▶ **Extracted records**:
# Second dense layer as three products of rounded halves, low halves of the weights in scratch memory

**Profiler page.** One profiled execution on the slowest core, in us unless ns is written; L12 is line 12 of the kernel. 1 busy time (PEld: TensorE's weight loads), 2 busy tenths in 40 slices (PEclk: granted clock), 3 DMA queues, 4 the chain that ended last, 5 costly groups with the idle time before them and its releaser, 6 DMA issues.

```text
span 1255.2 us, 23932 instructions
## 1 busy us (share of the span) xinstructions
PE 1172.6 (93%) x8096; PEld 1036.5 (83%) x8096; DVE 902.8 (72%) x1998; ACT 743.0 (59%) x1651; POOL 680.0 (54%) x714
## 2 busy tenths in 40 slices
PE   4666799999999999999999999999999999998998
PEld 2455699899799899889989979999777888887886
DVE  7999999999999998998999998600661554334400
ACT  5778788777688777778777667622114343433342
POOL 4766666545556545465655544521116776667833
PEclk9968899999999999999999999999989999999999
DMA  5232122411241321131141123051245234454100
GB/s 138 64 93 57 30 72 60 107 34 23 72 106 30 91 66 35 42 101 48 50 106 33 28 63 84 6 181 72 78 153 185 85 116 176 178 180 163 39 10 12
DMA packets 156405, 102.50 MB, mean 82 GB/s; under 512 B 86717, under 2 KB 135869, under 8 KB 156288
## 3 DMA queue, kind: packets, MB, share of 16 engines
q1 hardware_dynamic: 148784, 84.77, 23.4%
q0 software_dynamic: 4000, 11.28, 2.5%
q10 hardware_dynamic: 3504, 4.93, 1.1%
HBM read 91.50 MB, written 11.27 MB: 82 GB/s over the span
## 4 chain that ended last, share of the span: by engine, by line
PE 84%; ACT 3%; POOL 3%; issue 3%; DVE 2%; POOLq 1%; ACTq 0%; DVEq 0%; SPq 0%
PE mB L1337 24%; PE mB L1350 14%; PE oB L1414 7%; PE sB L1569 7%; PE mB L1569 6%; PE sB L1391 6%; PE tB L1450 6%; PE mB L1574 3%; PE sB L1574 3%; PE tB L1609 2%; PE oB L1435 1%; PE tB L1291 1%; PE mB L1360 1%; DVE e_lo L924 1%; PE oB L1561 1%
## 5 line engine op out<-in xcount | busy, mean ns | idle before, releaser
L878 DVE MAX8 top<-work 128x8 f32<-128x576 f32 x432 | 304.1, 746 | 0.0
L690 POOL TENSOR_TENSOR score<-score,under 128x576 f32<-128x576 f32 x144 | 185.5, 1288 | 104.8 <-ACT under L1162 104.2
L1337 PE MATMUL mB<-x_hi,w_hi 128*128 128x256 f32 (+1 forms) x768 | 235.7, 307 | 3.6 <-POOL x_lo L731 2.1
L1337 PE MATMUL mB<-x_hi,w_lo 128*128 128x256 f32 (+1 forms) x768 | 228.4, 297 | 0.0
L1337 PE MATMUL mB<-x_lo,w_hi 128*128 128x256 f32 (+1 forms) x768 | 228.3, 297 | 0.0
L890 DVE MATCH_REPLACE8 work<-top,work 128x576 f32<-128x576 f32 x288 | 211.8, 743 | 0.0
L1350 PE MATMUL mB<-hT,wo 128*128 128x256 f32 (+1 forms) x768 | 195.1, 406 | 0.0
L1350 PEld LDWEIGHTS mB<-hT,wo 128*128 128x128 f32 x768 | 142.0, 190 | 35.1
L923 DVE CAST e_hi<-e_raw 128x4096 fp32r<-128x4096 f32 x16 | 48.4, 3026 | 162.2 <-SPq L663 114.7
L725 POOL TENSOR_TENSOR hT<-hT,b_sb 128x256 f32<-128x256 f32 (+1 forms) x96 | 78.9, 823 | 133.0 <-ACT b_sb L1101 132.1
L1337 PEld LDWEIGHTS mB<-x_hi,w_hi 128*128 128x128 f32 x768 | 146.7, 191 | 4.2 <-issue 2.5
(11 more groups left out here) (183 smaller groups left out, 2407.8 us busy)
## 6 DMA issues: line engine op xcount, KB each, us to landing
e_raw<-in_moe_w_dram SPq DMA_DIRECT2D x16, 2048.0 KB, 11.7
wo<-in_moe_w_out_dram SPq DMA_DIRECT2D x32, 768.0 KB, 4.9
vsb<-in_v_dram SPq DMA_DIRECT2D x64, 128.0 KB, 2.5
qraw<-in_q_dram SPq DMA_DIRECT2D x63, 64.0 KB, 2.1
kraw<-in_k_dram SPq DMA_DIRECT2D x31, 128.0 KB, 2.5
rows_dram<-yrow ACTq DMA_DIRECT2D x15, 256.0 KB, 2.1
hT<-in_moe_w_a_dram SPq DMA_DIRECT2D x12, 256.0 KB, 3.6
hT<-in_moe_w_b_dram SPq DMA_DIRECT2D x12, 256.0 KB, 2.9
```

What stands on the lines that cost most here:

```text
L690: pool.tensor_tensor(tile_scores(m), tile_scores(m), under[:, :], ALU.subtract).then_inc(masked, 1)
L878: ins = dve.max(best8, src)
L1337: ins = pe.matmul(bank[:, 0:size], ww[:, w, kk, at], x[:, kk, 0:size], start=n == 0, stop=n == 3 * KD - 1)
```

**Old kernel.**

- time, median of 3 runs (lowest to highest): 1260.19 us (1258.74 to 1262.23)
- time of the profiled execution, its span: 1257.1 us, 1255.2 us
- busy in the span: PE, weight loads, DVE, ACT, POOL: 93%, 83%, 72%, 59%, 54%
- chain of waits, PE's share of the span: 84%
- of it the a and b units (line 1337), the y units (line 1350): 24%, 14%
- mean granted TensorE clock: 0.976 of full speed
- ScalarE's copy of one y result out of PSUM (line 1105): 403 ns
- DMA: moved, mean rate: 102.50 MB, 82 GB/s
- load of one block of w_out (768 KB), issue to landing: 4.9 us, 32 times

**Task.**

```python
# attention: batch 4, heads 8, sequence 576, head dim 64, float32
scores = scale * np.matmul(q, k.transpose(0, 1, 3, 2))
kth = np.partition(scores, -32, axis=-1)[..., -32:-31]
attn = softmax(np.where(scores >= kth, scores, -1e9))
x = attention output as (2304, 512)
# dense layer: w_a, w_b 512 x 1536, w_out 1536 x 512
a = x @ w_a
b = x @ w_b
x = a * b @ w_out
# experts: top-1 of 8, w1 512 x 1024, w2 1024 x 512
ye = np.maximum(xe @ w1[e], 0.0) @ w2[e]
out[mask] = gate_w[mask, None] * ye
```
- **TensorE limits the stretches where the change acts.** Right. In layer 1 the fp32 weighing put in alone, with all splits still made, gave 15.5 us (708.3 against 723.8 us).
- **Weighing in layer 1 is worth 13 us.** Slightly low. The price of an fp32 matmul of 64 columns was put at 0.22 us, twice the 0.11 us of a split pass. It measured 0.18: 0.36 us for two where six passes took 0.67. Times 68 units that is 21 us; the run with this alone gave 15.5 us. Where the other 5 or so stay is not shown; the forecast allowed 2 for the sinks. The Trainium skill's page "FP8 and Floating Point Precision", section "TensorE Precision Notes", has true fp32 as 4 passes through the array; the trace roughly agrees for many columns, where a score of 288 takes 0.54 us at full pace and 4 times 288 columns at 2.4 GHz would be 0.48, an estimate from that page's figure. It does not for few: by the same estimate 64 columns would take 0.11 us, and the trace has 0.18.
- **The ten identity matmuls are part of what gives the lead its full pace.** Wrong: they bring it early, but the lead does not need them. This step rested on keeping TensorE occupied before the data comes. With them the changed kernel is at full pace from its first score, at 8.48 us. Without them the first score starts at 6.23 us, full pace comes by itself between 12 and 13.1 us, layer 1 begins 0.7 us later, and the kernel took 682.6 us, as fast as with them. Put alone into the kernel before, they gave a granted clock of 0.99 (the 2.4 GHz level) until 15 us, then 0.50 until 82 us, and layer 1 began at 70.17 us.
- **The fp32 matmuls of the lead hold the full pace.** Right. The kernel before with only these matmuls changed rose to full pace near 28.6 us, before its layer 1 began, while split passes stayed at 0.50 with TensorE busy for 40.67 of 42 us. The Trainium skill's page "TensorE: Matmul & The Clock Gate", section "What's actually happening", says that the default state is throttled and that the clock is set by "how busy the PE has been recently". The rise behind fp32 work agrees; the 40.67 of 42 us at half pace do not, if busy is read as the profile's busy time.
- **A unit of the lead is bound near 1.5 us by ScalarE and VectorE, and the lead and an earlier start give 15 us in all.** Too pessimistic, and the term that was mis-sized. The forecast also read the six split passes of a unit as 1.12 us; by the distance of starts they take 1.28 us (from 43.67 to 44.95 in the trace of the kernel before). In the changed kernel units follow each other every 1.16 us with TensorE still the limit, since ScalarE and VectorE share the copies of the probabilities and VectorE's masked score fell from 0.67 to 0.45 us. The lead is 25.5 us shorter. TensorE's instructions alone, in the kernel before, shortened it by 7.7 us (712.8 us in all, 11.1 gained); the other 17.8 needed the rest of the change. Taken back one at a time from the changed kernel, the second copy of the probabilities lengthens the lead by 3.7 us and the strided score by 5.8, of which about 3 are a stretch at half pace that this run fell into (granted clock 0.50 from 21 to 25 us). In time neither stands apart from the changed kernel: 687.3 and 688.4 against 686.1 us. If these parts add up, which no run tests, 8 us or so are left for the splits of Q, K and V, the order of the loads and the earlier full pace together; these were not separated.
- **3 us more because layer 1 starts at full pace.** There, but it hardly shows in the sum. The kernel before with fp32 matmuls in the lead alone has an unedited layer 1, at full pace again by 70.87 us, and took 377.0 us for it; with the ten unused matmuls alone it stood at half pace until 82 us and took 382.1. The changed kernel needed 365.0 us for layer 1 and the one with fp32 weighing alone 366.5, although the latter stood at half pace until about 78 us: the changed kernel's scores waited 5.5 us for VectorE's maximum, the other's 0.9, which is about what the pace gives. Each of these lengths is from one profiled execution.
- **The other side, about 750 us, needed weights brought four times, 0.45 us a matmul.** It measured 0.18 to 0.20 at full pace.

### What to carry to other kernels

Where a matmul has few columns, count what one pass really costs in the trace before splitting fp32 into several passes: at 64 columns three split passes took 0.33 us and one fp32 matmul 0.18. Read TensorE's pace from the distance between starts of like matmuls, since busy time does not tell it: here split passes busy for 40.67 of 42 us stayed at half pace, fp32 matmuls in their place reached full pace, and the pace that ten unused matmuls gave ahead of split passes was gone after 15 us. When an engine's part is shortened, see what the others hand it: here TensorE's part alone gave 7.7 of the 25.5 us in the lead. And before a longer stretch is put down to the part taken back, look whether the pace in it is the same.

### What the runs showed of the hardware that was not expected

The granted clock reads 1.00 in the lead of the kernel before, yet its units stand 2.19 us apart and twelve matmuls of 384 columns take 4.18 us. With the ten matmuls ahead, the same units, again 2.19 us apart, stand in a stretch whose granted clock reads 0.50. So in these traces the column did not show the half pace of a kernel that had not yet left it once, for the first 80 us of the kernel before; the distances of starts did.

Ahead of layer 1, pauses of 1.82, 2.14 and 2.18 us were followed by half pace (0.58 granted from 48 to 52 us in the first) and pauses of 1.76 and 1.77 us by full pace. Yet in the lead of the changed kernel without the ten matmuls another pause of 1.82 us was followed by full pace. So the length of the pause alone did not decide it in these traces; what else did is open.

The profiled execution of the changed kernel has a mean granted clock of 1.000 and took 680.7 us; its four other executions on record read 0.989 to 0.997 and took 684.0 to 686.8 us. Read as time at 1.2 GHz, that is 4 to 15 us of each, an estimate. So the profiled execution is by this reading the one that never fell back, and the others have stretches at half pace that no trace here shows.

▶ **Prompt**: From the entries above, write out only the lines starting at the line that holds "- mean granted" and ending at the line that holds "- **Weighing in", keeping both and matching them exactly.

▶ **Exercise answer**:
- mean granted TensorE clock: 0.976 of full speed
- ScalarE's copy of one y result out of PSUM (line 1105): 403 ns
- DMA: moved, mean rate: 102.50 MB, 82 GB/s
- load of one block of w_out (768 KB), issue to landing: 4.9 us, 32 times

**Task.**

```python
# attention: batch 4, heads 8, sequence 576, head dim 64, float32
scores = scale * np.matmul(q, k.transpose(0, 1, 3, 2))
kth = np.partition(scores, -32, axis=-1)[..., -32:-31]
attn = softmax(np.where(scores >= kth, scores, -1e9))
x = attention output as (2304, 512)
# dense layer: w_a, w_b 512 x 1536, w_out 1536 x 512
a = x @ w_a
b = x @ w_b
x = a * b @ w_out
# experts: top-1 of 8, w1 512 x 1024, w2 1024 x 512
ye = np.maximum(xe @ w1[e], 0.0) @ w2[e]
out[mask] = gate_w[mask, None] * ye
```
- **TensorE limits the stretches where the change acts.** Right. In layer 1 the fp32 weighing put in alone, with all splits still made, gave 15.5 us (708.3 against 723.8 us).
- **Weighing in layer 1 is worth 13 us.** Slightly low. The price of an fp32 matmul of 64 columns was put at 0.22 us, twice the 0.11 us of a split pass. It measured 0.18: 0.36 us for two where six passes took 0.67. Times 68 units that is 21 us; the run with this alone gave 15.5 us. Where the other 5 or so stay is not shown; the forecast allowed 2 for the sinks. The Trainium skill's page "FP8 and Floating Point Precision", section "TensorE Precision Notes", has true fp32 as 4 passes through the array; the trace roughly agrees for many columns, where a score of 288 takes 0.54 us at full pace and 4 times 288 columns at 2.4 GHz would be 0.48, an estimate from that page's figure. It does not for few: by the same estimate 64 columns would take 0.11 us, and the trace has 0.18.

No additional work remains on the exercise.